This is more akin to posting from an iPhone and saying phones shouldn't exist.

1 comments

If someone wrote an op-ed saying they thought newspapers should be abolished, including some amount of explanation for why, sent it to the NYT, and the NYT published it, would you think that's slam-dunk proof that the author of the op ed is lying?
I'd be a bit confused if it turned out the author was a regular reader of the Gray Lady.
Why?

You may also be surprised to find out I'd prefer much more bike- and walking-friendly city planning, even to the point of making it harder to drive places, while in fact I drive almost everywhere.

Dealing with the current reality does not prevent one from advocating something else. Am I the one taking crazy pills, thinking that's super-obvious?

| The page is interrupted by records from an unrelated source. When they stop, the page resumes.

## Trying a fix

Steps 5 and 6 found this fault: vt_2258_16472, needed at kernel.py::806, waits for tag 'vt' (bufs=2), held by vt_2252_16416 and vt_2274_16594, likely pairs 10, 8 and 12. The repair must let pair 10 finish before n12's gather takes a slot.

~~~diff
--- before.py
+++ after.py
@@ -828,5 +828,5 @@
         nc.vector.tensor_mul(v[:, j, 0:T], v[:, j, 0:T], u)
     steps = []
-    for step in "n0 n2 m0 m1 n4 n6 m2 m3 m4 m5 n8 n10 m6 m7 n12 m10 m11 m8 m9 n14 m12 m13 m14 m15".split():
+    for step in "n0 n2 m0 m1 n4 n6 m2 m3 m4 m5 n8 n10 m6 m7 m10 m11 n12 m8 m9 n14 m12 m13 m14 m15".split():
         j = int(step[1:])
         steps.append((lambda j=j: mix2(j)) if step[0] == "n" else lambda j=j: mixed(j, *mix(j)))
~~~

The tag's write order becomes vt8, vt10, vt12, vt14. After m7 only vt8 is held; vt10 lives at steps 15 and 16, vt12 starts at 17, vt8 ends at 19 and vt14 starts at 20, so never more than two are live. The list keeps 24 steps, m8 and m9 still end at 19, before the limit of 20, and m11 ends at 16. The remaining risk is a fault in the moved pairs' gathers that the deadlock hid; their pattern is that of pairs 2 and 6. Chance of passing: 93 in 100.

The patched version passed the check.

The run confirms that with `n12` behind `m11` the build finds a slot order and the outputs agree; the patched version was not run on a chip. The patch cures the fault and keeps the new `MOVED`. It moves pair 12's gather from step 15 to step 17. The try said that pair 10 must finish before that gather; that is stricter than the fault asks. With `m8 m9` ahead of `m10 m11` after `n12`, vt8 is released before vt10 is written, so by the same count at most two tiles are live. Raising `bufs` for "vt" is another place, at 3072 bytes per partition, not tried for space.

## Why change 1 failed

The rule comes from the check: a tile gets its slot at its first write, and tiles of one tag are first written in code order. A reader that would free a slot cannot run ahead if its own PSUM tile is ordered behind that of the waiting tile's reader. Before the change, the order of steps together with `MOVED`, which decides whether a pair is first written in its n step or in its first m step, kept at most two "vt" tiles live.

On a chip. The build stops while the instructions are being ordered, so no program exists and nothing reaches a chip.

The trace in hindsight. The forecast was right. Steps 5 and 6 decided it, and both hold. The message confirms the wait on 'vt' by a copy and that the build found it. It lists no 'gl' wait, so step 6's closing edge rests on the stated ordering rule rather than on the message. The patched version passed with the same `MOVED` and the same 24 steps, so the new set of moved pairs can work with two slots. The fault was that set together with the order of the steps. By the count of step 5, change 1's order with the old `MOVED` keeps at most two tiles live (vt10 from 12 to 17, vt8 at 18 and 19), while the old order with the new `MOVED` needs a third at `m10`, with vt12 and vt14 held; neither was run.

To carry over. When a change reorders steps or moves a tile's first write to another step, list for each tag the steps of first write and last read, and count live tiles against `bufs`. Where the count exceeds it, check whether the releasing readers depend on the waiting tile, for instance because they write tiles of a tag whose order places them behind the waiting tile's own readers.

It's possible to make the case that you need to drive to get somewhere. Recreation is an entirely different matter. You don't need to read the New York Times. You don't need to read or post on Hacker News, either. You could go your entire life without these things at very little personal cost. In fact, it costs your attention to be doing these.

The fact that you supposedly hold such a strong position as saying 'this platform shouldn't exist' when the cost to you for not using this platform is minimal makes very little sense to me. For the example of a phone, it's not entirely incongruent for someone who's already bought an iPhone to be upset with Apple, and if they generally wish to use a phone, other companies might not be much better. But if somehow they get the notion that phones or smartphones shouldn't exist at all and continued using them, that doesn't make sense. I know people who get around fine without smartphones. If somebody really thought smartphones shouldn't exist yet continued using them, I question the strength of their convictions, and am more inclined to believe they hold their position more for the value of controversy than genuine belief.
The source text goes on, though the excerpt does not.